Action item: Using the records below, output the stretch that opens with the line containing "and 512 columns." and closes with the line containing "2. Sizes. D", exactly and including both lines, with nothing more.

+++

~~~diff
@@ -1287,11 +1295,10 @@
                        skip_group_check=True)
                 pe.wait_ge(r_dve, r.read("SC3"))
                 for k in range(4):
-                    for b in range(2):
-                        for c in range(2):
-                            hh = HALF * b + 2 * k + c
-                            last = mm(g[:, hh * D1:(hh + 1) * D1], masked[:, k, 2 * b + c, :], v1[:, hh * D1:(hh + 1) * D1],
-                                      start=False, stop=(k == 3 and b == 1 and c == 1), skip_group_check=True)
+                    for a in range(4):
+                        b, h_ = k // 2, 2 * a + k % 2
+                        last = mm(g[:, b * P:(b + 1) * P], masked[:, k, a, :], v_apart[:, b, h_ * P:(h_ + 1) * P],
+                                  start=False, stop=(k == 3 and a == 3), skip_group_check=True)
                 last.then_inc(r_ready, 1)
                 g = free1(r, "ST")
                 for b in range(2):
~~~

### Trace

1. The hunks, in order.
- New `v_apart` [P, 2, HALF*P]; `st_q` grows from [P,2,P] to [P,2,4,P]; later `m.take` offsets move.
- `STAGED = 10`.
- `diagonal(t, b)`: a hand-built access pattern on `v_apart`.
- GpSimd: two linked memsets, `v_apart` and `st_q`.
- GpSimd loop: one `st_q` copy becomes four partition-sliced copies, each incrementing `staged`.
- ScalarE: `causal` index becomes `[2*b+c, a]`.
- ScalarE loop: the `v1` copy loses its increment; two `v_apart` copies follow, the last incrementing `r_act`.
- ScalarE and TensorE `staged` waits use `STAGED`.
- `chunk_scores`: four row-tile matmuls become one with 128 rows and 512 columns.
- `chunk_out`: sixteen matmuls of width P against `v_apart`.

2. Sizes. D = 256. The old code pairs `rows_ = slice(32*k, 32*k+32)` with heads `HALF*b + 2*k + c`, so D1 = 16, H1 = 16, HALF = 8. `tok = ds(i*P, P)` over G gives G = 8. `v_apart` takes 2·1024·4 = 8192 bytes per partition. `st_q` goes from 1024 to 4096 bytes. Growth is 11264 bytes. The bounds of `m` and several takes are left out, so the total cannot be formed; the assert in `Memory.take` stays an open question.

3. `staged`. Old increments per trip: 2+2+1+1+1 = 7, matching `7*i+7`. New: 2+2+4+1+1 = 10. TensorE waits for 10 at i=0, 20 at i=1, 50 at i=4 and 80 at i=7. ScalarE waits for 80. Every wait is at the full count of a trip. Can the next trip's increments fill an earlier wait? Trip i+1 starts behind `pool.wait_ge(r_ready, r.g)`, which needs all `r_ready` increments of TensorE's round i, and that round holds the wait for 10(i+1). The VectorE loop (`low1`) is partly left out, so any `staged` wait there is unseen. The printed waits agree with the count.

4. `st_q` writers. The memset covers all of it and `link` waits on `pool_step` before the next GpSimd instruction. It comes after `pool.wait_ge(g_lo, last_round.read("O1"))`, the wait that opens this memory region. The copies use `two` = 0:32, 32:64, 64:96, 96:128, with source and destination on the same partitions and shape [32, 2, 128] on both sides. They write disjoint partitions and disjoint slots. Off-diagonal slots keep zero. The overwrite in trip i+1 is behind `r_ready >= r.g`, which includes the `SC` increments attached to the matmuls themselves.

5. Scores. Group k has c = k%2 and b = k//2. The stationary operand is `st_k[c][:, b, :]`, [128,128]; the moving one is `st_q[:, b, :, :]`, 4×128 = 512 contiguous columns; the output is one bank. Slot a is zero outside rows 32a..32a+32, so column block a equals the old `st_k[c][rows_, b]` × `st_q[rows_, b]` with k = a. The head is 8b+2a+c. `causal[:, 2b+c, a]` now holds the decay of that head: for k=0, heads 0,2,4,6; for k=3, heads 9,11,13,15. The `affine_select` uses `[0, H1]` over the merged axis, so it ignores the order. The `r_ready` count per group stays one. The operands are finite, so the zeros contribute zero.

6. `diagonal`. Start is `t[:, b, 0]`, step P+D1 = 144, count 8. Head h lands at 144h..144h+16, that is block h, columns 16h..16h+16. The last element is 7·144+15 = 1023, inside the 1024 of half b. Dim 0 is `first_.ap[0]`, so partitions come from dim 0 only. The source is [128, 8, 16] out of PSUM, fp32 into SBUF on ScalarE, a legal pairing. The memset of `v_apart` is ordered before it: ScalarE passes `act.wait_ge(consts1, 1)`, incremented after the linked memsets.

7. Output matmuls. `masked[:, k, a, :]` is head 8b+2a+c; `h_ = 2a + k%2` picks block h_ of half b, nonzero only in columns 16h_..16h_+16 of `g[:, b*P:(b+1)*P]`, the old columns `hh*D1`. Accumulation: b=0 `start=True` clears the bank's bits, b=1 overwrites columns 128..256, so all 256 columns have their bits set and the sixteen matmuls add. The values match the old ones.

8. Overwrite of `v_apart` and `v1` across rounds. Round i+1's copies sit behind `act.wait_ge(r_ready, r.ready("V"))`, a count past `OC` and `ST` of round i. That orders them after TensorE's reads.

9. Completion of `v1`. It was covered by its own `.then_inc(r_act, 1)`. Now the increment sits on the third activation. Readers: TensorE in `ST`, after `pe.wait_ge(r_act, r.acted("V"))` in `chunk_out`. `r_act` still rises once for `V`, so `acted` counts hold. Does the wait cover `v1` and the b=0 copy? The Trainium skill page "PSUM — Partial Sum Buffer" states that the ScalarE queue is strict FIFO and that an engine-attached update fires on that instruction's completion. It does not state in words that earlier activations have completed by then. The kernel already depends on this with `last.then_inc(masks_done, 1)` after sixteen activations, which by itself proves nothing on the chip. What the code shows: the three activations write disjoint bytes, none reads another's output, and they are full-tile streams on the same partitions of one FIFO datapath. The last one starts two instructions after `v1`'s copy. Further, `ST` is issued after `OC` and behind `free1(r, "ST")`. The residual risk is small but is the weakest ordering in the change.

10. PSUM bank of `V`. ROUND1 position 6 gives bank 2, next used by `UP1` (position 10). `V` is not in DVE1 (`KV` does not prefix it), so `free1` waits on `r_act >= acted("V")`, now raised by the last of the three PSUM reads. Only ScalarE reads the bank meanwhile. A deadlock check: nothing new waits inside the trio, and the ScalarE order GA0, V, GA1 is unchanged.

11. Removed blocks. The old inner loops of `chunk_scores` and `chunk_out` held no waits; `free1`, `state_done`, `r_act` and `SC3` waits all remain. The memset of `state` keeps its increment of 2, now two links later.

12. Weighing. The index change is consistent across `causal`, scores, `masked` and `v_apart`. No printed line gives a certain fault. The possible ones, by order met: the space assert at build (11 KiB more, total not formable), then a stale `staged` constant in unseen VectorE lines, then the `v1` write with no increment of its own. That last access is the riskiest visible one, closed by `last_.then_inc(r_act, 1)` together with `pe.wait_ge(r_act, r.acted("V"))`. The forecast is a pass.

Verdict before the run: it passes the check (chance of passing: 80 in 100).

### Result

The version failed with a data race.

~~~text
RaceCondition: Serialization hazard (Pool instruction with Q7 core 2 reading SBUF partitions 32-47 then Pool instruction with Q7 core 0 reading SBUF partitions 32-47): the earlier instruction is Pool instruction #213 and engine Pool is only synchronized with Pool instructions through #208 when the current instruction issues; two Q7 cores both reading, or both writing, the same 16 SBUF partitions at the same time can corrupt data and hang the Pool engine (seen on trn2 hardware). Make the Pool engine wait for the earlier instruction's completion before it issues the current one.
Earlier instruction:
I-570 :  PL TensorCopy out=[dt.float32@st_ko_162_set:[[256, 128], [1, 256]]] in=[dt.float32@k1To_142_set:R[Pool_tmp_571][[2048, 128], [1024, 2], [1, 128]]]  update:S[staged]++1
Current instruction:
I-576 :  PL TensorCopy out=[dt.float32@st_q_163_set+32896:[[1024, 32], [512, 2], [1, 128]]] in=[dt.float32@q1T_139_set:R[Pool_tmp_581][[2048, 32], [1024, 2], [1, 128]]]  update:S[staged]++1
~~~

+++

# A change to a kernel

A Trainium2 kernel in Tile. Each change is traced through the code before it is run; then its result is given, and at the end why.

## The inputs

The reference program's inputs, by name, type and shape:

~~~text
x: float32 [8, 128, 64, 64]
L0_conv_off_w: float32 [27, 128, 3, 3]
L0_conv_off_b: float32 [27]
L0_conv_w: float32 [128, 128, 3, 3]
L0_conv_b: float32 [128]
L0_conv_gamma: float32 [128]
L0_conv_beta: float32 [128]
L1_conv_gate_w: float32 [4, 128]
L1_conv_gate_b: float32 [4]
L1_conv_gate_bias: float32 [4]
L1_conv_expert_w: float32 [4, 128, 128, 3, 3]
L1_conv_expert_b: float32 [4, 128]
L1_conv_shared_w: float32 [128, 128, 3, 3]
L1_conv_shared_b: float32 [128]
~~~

+++

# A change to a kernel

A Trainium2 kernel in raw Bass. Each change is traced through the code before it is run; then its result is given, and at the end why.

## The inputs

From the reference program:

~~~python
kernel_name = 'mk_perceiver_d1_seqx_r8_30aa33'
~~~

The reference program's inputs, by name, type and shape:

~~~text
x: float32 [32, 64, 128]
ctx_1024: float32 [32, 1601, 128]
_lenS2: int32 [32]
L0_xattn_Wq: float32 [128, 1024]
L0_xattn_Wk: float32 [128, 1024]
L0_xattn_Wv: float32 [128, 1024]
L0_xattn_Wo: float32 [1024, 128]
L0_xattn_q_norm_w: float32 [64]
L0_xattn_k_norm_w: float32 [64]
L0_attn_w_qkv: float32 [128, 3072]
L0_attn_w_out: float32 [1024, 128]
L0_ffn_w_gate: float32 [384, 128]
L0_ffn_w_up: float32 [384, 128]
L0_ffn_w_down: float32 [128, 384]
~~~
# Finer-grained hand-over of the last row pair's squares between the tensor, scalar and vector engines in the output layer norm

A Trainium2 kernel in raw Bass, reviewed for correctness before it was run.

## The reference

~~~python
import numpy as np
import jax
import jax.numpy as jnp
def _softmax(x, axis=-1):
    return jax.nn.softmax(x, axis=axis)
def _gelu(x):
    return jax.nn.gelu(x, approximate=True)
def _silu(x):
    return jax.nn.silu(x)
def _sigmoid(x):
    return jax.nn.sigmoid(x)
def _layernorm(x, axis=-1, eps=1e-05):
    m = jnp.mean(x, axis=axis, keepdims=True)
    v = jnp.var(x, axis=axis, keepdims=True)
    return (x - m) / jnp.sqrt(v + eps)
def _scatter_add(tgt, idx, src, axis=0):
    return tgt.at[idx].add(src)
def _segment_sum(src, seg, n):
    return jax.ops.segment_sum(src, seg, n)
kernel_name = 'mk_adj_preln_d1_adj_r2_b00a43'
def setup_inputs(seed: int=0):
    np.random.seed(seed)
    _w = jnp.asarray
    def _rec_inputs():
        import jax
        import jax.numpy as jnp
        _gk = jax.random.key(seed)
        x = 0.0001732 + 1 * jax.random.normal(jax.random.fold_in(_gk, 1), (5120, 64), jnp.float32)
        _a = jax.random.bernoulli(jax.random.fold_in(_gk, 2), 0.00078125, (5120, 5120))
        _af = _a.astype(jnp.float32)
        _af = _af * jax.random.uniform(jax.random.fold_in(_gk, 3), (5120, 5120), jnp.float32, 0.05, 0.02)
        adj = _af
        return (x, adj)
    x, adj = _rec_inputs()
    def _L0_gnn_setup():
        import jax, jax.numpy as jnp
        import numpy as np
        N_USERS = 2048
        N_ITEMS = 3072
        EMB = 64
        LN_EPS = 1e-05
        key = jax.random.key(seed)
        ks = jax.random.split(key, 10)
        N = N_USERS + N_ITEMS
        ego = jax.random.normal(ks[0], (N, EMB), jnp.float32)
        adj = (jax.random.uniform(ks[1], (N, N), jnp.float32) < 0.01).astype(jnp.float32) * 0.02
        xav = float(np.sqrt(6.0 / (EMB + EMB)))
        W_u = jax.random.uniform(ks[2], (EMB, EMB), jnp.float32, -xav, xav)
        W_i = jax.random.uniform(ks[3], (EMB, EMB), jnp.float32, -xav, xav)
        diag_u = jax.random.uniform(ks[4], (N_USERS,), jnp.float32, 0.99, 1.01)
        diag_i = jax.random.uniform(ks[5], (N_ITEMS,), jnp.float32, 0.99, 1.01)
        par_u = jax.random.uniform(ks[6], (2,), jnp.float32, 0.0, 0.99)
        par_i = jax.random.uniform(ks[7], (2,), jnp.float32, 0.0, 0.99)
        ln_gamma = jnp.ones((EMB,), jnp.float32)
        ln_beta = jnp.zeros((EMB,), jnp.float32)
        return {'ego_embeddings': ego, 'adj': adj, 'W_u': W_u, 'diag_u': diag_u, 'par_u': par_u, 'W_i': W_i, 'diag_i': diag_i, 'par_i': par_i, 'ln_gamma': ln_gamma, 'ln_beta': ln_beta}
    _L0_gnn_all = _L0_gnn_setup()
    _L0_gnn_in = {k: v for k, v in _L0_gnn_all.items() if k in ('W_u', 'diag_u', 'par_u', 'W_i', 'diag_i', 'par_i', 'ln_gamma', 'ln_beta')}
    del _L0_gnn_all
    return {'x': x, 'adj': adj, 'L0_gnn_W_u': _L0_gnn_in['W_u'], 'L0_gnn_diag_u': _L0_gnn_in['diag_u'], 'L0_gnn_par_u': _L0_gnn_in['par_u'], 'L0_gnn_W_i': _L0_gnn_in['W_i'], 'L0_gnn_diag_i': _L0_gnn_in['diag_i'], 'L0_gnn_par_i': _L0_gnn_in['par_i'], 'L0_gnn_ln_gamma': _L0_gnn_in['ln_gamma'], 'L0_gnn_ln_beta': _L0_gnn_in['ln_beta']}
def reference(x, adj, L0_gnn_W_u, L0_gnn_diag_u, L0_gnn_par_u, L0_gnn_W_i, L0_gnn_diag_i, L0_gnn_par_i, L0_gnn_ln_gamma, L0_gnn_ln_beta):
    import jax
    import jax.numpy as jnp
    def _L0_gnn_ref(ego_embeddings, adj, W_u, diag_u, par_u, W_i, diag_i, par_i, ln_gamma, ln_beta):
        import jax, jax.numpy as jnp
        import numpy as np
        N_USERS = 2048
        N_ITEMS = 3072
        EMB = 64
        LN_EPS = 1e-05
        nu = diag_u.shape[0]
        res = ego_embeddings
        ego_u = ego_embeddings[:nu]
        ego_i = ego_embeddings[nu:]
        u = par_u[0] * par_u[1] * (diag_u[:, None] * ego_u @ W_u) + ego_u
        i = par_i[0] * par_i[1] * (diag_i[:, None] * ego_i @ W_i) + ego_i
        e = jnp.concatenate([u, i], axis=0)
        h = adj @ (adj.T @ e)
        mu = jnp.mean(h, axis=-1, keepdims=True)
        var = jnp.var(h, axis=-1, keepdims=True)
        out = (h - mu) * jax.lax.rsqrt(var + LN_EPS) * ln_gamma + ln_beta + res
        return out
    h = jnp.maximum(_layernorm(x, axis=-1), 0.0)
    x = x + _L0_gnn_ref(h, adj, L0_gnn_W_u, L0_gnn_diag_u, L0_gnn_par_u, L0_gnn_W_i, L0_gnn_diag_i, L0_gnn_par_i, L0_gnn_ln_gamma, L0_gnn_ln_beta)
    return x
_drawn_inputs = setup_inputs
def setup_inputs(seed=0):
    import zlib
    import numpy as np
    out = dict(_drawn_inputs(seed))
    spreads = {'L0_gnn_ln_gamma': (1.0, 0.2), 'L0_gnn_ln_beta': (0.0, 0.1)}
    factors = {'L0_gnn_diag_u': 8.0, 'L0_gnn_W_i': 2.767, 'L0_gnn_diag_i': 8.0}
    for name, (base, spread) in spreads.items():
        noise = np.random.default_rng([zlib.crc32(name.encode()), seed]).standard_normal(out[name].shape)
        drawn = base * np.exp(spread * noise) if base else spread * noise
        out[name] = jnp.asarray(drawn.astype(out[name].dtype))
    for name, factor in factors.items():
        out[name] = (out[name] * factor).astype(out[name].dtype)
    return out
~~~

+++

Response to this task:
- `chunk_scores`: four row-tile matmuls become one with 128 rows and 512 columns.
- `chunk_out`: sixteen matmuls of width P against `v_apart`.

2. Sizes. D = 256. The old code pairs `rows_ = slice(32*k, 32*k+32)` with heads `HALF*b + 2*k + c`, so D1 = 16, H1 = 16, HALF = 8. `tok = ds(i*P, P)` over G gives G = 8. `v_apart` takes 2·1024·4 = 8192 bytes per partition. `st_q` goes from 1024 to 4096 bytes. Growth is 11264 bytes. The bounds of `m` and several takes are left out, so the total cannot be formed; the assert in `Memory.take` stays an open question.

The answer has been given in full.